Die zweite Unterstudie untersucht, welche Kriterien die Öffentlichkeit bei der Prioritätensetzung zwischen hypothetischen Patientengruppen betont. Die Ergebnisse zeigen, dass Patienten, von denen erwartet wird, dass sie weniger informelle Pflege benötigen oder die eine verbesserte Arbeitsfähigkeit haben – gesellschaftliche Kriterien – am wahrscheinlichsten priorisiert werden. Patienten, die eine höhere Anzahl an qualitätsadjustierten Lebensjahren gewinnen können oder die schwerwiegendere Erkrankungen haben – gesundheitsbezogene Kriterien – werden ebenfalls höher priorisiert.

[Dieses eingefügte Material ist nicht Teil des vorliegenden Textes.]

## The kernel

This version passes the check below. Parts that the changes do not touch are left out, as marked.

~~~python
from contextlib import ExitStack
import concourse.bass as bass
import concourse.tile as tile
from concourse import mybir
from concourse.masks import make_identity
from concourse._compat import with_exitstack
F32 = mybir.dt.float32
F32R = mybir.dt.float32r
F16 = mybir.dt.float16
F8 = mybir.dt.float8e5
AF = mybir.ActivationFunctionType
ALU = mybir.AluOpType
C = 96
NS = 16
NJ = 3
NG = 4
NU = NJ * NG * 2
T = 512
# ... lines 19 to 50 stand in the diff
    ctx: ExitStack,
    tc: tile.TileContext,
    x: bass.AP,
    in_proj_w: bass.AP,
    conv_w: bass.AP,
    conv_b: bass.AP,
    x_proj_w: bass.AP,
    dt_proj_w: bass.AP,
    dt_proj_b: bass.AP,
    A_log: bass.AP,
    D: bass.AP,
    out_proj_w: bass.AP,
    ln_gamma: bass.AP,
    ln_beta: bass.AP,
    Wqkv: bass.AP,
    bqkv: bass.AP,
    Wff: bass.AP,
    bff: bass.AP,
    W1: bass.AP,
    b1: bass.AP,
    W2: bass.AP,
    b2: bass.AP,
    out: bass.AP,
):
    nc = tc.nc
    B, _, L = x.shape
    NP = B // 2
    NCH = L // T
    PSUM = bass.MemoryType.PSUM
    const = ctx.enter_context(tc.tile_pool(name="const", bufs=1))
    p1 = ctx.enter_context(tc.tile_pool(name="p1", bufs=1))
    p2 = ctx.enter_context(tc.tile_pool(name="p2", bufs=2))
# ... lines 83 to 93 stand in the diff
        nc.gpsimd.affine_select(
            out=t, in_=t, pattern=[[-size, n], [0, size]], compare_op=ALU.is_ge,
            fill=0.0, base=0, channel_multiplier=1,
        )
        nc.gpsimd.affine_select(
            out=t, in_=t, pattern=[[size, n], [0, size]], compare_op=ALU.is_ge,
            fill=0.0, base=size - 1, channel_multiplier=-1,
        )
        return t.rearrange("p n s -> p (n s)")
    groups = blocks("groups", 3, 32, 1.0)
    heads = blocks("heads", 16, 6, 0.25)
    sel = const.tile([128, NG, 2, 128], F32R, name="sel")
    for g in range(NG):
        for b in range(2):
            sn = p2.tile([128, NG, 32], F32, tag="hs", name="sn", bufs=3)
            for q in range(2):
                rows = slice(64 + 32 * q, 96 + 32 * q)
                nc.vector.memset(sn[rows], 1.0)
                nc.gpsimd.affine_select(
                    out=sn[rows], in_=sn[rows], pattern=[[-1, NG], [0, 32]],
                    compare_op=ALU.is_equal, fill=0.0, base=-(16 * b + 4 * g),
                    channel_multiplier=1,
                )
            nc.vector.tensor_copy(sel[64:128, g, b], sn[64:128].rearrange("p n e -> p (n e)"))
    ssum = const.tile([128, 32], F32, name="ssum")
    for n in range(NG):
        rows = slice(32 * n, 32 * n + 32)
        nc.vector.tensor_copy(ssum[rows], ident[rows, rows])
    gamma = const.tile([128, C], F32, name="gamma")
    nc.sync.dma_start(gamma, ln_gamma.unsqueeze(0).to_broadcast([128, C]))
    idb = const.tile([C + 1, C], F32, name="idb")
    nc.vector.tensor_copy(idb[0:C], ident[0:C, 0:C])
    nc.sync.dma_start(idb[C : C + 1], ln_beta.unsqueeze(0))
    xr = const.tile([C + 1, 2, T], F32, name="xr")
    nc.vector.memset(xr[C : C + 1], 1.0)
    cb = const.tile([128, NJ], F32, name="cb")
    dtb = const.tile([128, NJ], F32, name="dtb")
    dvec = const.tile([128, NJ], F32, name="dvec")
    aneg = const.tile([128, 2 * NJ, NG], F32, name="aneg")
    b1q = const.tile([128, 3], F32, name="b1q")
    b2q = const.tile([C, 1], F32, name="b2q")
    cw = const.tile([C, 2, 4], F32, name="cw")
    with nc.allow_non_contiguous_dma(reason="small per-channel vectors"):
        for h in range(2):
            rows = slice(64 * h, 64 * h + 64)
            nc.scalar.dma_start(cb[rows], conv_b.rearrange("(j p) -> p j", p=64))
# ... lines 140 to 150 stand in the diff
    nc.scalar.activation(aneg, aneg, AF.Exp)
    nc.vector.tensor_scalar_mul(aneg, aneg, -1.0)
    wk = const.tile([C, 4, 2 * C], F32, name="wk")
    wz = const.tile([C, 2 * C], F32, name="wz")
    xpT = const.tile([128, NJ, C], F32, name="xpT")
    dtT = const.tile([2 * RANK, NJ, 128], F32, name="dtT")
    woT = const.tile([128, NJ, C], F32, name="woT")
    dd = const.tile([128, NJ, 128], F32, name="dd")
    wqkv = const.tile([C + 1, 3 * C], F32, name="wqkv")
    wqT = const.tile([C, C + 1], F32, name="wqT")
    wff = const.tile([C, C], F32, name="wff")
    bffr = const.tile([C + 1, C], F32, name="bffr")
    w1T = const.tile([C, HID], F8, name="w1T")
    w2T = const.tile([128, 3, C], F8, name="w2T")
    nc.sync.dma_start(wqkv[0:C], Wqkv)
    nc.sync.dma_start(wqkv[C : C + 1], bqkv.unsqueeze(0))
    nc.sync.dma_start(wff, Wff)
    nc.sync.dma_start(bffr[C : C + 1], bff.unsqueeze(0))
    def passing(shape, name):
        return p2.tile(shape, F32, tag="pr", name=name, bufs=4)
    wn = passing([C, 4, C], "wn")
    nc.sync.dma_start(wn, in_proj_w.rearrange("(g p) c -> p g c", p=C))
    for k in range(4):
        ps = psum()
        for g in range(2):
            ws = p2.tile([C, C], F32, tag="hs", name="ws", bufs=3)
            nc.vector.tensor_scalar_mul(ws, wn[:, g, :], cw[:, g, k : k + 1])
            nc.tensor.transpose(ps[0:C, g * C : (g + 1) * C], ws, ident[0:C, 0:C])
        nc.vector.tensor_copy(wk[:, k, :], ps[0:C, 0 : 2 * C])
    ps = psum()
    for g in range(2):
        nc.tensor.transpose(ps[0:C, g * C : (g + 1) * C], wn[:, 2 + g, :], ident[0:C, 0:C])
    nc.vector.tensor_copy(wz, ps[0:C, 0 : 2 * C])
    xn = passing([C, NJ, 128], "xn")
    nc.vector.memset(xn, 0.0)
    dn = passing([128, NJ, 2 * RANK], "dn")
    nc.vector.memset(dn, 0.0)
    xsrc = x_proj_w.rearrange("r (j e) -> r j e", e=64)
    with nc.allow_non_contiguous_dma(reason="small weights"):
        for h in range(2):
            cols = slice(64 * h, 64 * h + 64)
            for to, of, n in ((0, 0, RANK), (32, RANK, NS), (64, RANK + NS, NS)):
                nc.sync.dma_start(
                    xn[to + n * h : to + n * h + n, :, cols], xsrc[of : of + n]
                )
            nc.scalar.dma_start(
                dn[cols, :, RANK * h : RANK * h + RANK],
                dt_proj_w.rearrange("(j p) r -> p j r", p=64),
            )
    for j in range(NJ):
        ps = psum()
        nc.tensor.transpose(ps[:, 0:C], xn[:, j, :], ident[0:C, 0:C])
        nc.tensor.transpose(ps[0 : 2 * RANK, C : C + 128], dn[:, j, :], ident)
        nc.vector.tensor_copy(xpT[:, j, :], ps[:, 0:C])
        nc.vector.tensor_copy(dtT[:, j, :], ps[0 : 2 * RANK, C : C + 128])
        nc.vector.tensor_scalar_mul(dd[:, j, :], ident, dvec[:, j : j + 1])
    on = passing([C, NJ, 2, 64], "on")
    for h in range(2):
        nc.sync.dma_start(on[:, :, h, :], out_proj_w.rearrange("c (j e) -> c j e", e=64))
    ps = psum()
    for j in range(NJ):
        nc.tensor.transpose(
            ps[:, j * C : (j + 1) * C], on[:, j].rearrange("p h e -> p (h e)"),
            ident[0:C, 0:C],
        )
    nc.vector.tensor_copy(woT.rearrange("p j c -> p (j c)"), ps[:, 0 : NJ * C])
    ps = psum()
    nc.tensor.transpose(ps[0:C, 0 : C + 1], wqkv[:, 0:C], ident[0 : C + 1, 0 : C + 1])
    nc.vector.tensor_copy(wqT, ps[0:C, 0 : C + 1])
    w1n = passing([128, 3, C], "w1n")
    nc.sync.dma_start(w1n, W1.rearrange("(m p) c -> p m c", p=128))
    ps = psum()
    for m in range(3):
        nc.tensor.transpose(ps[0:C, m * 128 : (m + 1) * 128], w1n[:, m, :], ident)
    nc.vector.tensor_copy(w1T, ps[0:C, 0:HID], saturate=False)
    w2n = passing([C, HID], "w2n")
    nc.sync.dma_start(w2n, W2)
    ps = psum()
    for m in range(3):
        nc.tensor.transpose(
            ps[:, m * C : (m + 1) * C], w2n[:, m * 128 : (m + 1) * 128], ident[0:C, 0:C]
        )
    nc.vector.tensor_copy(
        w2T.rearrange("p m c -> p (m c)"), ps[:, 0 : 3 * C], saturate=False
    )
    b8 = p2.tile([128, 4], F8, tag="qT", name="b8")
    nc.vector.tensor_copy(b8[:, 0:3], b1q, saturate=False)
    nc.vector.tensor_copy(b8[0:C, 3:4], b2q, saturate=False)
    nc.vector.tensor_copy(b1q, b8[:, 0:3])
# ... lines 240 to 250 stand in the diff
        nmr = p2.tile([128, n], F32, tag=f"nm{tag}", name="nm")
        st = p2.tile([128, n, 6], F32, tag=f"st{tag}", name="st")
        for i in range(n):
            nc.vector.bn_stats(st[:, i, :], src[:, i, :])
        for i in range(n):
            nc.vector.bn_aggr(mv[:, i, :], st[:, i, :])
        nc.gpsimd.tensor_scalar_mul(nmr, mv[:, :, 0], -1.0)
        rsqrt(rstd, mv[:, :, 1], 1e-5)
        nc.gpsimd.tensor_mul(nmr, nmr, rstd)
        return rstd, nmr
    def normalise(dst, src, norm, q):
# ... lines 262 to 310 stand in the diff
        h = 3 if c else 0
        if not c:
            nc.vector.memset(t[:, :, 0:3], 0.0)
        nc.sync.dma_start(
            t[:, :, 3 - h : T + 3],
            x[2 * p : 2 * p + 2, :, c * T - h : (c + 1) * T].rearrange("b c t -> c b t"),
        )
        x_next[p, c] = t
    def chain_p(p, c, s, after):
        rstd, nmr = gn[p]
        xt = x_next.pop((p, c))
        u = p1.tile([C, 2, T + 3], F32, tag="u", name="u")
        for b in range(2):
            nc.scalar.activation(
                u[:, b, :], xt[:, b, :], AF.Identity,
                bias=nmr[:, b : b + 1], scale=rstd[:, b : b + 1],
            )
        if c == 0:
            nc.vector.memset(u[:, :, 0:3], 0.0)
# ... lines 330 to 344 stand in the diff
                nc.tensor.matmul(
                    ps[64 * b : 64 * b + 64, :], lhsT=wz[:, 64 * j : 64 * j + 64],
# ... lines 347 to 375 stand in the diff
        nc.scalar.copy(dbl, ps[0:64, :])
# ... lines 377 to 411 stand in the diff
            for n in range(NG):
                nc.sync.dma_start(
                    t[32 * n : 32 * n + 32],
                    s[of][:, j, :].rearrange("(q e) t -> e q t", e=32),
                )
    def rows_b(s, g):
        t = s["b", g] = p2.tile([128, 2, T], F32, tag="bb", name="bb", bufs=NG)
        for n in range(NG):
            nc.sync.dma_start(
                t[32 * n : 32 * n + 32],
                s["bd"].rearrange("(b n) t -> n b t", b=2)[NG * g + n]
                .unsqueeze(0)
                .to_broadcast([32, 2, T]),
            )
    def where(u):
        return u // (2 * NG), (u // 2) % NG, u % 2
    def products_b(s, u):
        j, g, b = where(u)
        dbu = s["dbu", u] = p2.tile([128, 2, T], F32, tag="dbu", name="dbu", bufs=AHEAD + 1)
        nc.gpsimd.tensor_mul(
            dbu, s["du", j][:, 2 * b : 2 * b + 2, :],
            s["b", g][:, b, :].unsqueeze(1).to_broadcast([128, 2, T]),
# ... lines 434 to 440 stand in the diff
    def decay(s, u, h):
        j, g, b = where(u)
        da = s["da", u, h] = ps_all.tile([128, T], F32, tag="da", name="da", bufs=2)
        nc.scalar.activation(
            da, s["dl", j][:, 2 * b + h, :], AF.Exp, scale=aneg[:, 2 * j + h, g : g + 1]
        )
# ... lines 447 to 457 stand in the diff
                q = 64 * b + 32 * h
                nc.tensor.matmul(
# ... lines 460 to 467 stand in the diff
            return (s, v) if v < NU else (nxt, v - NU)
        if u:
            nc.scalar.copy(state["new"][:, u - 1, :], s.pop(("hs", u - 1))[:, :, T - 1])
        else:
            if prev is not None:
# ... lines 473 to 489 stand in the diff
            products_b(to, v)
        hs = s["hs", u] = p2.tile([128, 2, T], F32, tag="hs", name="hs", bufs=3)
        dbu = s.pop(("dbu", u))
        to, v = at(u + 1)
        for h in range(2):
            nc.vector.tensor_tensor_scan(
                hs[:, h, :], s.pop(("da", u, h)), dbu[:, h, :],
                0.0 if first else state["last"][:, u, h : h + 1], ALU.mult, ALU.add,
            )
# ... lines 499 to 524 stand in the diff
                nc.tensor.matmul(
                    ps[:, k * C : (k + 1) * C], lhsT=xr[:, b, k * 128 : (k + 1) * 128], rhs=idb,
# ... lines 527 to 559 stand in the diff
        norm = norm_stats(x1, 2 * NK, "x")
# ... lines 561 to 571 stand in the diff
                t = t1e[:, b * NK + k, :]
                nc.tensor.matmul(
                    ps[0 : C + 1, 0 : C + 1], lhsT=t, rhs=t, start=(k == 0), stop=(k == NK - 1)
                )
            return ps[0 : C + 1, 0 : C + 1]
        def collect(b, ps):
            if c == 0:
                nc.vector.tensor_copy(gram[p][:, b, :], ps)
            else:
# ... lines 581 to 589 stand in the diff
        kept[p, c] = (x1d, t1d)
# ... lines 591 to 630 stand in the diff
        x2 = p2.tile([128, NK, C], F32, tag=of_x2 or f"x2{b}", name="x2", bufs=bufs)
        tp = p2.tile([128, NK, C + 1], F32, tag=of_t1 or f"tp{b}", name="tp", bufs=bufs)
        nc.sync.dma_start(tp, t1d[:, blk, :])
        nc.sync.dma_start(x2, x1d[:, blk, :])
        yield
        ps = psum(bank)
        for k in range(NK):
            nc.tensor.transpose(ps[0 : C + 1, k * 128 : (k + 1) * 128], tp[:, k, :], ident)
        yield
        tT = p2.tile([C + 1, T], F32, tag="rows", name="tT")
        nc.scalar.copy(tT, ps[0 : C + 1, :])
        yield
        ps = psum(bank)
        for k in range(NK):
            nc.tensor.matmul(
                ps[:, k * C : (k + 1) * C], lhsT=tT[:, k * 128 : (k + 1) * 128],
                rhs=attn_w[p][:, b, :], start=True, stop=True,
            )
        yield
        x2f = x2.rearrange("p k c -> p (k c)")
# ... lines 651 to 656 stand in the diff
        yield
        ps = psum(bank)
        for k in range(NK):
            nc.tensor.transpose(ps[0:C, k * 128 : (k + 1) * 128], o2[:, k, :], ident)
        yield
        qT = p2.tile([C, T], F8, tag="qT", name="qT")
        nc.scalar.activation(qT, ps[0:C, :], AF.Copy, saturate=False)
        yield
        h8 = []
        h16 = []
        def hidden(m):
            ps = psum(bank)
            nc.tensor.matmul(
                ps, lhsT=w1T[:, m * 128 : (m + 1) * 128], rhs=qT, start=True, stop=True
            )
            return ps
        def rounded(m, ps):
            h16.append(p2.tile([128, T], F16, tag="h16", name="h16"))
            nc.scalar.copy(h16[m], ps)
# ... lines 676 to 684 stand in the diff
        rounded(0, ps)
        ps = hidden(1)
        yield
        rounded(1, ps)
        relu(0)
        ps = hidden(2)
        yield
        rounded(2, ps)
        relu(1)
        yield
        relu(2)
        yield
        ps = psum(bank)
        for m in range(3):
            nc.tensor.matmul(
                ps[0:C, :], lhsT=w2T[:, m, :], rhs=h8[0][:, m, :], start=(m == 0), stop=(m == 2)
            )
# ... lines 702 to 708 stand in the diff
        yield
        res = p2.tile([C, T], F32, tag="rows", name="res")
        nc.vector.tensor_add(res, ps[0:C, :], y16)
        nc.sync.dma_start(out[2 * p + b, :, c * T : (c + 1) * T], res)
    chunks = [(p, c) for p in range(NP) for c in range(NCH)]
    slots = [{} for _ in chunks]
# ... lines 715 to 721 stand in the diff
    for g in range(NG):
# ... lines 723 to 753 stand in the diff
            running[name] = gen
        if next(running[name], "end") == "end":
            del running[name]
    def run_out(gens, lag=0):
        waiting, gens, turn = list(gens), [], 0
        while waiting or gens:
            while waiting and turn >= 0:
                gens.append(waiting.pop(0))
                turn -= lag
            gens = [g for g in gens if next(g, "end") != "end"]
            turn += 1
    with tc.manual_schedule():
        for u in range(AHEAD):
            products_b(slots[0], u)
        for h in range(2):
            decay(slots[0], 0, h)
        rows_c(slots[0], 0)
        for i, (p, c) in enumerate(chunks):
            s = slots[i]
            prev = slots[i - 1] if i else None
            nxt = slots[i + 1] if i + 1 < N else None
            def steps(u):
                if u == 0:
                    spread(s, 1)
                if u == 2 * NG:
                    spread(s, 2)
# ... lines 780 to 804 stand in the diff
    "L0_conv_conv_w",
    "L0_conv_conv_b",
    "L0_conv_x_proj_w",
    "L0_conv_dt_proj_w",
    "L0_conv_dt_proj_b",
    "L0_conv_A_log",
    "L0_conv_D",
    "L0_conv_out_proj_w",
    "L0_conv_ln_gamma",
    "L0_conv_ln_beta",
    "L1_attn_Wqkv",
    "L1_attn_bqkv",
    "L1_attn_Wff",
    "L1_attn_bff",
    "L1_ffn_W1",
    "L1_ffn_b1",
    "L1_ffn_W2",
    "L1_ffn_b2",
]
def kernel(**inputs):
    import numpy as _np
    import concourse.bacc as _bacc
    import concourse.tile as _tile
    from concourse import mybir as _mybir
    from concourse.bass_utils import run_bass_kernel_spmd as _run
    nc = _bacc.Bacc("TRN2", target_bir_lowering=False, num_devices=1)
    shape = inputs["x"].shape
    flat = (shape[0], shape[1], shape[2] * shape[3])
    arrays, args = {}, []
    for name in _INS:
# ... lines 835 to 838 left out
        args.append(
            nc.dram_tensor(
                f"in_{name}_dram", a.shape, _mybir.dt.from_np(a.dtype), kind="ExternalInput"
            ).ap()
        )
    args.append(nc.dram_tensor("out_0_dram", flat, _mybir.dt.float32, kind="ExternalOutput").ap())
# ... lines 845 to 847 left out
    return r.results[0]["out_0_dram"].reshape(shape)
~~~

Die Rückmeldungen zur Arbeitsfähigkeit hängen davon ab, ob die Befragten selbst erwerbstätig sind.

Dritte Unterstudie

Die dritte Unterstudie basiert auf Interviews mit 18 Ärzten zur Einführung einer neuen, teuren Behandlung für Mukoviszidose im Jahr 2022. Zwei Hauptbefunde werden beschrieben: Ärzte verhandeln den Inhalt klinischer Leitlinien in ihren Begegnungen mit Patienten und sie interpretieren die Behandlungskosten so, dass sie die Therapie weiterhin anbieten können – selbst wenn die Wirkung ungewiss ist – anstatt sie abzubrechen.

Schlussfolgerungen

Die Arbeit erhöht das Verständnis der Herausforderungen bei der Prioritätensetzung, die mit teuren Arzneimitteln für seltene Krankheiten verbunden sind. Die Ergebnisse zeigen, dass Ärzte oft mit schwierigen Situationen konfrontiert sind, wenn sie übergeordnete Prioritäten in der klinischen Praxis umsetzen, insbesondere wenn die Kosten und die Konsequenzen für andere Patientengruppen unklar sind. Diese Erkenntnisse können daher die Weiterentwicklung von Prioritätenwerkzeugen im Gesundheitssystem unterstützen. Mehr Transparenz bei Preisverhandlungen und klarere, evidenzbasierte Kriterien in klinischen Leitlinien für teure Arzneimittel können Ärzten besser helfen, wenn sie unsichere Behandlungseffekte navigieren, während sie gleichzeitig zu einer gerechteren und transparenteren Prioritätensetzung im Gesundheitsdienst beitragen.